Uno studio della rete di esperti MedECC e dell’Unione per il Mediterraneo mostra quanto il bacino sia vulnerabile di fronte al riscaldamento globale.
CO2 sempre più fuori controllo, nuovo record nel 2018
L’Organizzazione meteorologica mondiale ha spiegato che la concentrazione di CO2 nell’atmosfera ha raggiunto un nuovo record: 407,8 parti per milione.
L’aumento del quantitativo di gas ad effetto serra nell’atmosfera “non presenta alcun segno di rallentamento”. Ciò “malgrado gli impegni assunti con l’Accordo di Parigi dalla comunità internazionale”. Di conseguenza, la presenza di CO2 ha raggiunto un nuovo record nel corso del 2018: 407,8 ppm (parti per milione). Ovvero il 147 per cento in più rispetto al livello pre-industriale del 1850. Come se non bastasse, il tasso di crescita tra il 2017 e il 2018 è stato più alto della media degli ultimi dieci anni.

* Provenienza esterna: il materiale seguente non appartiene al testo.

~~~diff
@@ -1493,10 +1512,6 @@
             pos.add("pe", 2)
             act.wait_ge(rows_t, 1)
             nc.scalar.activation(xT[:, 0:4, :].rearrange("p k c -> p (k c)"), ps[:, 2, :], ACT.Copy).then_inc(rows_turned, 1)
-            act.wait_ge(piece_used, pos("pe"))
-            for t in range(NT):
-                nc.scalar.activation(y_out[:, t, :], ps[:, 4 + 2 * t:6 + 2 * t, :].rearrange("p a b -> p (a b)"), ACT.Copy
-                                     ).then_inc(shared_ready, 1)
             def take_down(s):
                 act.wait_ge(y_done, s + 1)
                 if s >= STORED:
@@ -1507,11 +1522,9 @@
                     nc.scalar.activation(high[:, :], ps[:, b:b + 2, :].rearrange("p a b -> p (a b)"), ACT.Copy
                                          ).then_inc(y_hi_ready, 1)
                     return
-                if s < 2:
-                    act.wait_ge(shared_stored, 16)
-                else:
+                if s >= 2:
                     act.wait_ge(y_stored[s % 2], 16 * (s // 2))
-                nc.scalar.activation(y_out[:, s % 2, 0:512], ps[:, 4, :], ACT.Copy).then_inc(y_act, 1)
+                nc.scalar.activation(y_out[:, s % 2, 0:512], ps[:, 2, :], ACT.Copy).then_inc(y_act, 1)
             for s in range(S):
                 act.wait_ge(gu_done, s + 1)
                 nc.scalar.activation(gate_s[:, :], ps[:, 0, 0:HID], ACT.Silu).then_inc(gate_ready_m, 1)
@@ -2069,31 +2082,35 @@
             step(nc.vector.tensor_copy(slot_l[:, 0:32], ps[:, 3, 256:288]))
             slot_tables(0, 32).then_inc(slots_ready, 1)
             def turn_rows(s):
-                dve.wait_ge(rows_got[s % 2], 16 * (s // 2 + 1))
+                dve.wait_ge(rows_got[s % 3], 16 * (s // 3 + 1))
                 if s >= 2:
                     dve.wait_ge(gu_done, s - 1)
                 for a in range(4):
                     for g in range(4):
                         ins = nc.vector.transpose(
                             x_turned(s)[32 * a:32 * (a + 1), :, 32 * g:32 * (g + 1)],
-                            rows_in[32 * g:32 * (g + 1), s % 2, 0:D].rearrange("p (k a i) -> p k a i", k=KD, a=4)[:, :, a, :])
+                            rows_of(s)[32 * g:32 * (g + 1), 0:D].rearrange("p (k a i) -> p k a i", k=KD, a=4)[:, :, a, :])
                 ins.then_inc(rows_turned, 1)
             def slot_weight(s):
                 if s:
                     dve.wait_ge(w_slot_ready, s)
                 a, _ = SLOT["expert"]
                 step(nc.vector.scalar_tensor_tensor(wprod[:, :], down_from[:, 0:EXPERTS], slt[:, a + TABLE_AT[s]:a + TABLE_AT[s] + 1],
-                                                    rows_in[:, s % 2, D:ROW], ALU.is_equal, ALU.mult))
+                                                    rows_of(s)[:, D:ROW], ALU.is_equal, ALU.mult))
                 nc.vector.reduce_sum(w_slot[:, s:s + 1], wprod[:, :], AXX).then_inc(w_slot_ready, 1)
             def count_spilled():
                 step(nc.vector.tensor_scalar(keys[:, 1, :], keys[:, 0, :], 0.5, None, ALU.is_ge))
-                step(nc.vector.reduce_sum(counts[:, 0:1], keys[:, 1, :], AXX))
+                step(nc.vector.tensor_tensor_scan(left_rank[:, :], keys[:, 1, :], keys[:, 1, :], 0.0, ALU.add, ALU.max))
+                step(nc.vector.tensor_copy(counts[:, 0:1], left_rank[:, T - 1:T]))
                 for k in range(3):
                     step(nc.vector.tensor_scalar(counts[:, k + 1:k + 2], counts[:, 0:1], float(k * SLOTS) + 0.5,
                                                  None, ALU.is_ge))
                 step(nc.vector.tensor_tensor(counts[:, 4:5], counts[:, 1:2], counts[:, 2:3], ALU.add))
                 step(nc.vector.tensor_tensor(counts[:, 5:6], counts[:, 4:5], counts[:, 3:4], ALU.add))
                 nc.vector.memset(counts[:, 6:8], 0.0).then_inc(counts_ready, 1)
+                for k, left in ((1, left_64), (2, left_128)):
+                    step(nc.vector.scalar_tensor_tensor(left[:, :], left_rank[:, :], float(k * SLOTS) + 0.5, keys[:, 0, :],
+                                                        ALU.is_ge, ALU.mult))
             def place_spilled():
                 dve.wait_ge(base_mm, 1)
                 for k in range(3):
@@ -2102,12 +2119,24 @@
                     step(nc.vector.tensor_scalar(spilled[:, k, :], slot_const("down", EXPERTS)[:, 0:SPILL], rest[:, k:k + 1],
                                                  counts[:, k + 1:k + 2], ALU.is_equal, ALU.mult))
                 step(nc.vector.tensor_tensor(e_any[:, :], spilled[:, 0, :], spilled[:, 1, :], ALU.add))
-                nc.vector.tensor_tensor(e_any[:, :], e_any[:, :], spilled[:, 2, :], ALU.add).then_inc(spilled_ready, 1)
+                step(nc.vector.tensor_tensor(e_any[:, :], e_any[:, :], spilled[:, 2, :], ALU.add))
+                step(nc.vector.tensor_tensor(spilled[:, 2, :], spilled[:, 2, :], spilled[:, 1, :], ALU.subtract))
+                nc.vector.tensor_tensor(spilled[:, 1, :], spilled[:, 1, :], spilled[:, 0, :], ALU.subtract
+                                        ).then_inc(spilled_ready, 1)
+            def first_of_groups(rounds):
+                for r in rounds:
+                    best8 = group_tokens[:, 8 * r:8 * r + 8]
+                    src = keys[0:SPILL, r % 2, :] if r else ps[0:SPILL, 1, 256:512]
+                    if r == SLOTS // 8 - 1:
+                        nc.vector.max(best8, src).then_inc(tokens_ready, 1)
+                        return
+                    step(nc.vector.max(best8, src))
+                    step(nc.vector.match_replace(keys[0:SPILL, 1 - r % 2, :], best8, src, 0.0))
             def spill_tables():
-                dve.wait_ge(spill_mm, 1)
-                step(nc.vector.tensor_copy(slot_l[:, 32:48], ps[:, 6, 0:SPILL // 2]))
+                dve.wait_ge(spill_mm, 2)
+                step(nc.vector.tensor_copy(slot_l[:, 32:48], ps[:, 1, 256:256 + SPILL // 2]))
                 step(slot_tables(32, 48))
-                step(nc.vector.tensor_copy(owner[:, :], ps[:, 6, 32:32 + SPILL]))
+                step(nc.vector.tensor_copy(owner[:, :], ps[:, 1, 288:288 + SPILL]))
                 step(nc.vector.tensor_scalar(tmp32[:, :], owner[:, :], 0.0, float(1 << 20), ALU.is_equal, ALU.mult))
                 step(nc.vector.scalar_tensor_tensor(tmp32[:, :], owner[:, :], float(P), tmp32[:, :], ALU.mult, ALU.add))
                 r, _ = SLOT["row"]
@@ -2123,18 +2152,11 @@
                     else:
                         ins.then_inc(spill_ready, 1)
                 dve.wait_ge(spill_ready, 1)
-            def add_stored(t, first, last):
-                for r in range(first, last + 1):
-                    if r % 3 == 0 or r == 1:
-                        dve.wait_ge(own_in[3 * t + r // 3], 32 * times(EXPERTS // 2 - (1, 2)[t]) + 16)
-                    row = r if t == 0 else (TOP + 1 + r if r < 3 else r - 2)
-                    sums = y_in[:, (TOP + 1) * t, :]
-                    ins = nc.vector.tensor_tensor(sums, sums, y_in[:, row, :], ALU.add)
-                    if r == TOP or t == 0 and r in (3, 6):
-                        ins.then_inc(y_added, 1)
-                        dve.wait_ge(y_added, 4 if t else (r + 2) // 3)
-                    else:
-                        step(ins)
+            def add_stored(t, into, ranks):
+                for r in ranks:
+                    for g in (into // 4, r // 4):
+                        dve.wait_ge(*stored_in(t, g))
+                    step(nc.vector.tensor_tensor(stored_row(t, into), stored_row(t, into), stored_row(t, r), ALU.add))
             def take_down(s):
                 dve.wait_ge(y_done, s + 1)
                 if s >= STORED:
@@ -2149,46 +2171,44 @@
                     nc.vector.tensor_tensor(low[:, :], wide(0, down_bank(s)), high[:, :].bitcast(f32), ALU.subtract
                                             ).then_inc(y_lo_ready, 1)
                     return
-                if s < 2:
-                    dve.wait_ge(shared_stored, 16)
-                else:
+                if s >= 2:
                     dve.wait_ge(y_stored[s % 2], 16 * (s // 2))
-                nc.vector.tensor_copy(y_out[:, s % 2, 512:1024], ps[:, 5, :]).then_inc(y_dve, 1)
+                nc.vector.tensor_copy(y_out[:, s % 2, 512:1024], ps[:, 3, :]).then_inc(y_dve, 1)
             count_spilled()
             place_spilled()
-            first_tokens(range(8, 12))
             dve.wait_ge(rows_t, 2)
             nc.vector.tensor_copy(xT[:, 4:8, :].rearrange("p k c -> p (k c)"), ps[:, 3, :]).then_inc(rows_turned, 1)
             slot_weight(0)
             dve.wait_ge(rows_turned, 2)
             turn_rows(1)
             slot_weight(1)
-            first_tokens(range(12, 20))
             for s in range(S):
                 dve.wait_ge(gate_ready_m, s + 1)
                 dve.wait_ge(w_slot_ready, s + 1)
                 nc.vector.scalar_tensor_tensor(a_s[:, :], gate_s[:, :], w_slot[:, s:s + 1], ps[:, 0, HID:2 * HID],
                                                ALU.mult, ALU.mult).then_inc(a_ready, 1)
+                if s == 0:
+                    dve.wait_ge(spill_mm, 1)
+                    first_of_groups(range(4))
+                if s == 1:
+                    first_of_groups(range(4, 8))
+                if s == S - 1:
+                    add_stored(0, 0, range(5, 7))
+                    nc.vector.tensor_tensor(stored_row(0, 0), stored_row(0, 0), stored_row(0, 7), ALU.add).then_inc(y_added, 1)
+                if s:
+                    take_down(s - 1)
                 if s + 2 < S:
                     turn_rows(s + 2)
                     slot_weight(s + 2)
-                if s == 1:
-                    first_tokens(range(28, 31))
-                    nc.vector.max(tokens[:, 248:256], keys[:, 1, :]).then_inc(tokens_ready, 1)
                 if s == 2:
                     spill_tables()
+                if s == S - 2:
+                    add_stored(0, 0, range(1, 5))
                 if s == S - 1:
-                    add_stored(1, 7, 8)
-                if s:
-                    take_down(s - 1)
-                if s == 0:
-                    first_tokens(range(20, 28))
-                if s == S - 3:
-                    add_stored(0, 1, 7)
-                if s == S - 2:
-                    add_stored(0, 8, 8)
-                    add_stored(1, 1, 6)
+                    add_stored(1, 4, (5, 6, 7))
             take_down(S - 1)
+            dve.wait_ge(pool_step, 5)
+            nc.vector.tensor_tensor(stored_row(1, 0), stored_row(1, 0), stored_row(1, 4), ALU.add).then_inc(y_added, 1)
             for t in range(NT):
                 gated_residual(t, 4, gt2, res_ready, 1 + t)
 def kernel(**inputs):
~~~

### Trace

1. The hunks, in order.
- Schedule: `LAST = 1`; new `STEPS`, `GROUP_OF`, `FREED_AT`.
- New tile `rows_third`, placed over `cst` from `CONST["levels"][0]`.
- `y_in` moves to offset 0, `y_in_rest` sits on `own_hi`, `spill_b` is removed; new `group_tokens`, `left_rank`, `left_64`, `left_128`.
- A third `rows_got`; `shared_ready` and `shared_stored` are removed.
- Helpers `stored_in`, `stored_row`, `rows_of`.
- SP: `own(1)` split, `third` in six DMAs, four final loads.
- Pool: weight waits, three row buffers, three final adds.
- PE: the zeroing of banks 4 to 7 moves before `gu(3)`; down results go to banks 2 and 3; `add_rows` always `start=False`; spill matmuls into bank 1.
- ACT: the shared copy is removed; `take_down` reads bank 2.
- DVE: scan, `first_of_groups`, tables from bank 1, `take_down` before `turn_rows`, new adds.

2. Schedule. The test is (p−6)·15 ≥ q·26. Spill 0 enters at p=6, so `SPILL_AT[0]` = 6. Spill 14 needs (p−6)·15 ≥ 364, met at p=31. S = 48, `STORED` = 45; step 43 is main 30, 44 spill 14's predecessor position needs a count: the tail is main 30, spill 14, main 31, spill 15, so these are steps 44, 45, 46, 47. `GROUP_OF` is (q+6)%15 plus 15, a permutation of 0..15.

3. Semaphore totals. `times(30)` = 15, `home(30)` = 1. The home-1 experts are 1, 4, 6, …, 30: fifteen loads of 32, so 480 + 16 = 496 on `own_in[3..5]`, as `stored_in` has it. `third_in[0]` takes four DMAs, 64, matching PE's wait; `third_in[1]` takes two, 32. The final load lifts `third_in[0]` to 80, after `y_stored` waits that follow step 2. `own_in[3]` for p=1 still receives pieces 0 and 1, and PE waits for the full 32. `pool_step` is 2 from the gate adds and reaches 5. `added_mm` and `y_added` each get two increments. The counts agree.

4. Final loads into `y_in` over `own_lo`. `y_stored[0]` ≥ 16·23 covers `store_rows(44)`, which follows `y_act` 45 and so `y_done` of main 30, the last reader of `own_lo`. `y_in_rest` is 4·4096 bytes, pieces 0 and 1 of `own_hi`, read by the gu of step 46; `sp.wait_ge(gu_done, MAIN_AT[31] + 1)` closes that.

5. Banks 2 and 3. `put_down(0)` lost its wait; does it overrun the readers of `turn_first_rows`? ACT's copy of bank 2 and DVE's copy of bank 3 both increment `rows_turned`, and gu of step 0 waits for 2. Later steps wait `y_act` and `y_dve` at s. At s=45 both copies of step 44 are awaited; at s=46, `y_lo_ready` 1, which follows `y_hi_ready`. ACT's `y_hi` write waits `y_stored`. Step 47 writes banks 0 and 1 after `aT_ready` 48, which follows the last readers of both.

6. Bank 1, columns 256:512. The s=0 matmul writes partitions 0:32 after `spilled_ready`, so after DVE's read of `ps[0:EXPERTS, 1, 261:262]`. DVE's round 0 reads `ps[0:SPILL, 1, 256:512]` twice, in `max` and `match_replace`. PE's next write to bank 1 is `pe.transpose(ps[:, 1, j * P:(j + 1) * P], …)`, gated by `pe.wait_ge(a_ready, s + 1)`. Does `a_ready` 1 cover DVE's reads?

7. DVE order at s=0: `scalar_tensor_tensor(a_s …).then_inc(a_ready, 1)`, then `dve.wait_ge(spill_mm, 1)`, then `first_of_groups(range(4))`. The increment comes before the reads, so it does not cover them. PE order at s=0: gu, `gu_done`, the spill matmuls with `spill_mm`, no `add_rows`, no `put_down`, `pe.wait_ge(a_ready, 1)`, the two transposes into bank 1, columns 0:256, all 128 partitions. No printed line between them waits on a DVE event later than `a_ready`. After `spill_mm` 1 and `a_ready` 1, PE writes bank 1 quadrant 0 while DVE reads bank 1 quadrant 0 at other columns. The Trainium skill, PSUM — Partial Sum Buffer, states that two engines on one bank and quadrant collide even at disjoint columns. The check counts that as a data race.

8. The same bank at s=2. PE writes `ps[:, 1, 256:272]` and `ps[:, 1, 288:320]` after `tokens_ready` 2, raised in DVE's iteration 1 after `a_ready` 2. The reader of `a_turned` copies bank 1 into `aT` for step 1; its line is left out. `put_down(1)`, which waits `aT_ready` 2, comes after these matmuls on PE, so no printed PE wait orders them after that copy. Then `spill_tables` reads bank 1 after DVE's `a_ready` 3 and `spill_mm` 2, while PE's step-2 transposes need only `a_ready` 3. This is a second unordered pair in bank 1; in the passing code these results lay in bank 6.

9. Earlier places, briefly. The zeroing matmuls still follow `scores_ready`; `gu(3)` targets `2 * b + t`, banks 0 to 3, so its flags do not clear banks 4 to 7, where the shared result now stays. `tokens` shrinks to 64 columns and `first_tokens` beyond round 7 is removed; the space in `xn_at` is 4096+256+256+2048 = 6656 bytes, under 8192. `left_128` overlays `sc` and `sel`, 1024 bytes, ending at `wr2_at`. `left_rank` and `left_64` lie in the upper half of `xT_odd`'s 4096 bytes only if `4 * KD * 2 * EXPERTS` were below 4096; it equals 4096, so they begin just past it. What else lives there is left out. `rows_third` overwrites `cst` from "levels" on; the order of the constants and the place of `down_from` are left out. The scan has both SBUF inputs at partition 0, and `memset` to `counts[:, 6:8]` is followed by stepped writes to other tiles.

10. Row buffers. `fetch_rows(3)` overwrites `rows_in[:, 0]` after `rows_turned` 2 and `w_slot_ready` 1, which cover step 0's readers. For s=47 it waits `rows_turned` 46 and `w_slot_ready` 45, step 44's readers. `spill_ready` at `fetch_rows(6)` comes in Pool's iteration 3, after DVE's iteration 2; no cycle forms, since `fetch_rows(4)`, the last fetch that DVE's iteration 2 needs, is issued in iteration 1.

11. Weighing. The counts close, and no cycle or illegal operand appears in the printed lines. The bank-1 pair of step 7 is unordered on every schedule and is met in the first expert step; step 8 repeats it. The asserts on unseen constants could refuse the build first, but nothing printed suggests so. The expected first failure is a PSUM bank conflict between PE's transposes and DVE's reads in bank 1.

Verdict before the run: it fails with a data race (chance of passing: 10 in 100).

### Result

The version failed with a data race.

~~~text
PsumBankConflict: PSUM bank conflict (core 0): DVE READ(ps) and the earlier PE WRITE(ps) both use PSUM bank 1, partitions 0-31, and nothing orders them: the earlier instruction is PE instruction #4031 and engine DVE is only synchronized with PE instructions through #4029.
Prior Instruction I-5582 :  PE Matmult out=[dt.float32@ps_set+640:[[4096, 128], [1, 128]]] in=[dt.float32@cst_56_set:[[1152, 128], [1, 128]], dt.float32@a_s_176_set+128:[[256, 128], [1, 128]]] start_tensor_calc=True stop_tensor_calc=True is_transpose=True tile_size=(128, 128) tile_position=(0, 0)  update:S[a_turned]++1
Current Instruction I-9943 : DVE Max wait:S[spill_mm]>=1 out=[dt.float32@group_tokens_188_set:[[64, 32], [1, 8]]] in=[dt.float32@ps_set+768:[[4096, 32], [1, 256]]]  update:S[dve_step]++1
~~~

Nel 2017 si era arrivati a 405,5 parti per milione di CO2
L’allarme lanciato dall’Organizzazione meteorologica mondiale (Omm) equivale a dire, di fatto, che chi dovrebbe agire ci sta prendendo in giro. Che il risultato, infatti, sia dipeso dai ritardi dei governi nel tradurre in azioni concrete le loro parole, o dalla ritrosia delle imprese a rinunciare ai propri business incompatibili con la salvaguardia del clima importa poco.
Ciò che conta è che – nonostante gli impegni, le conferenze, le marce, gli scioperi e gli appelli della comunità scientifica – l’umanità continua ad essere lanciata contro un muro. E, per giunta, a velocità sempre più elevata.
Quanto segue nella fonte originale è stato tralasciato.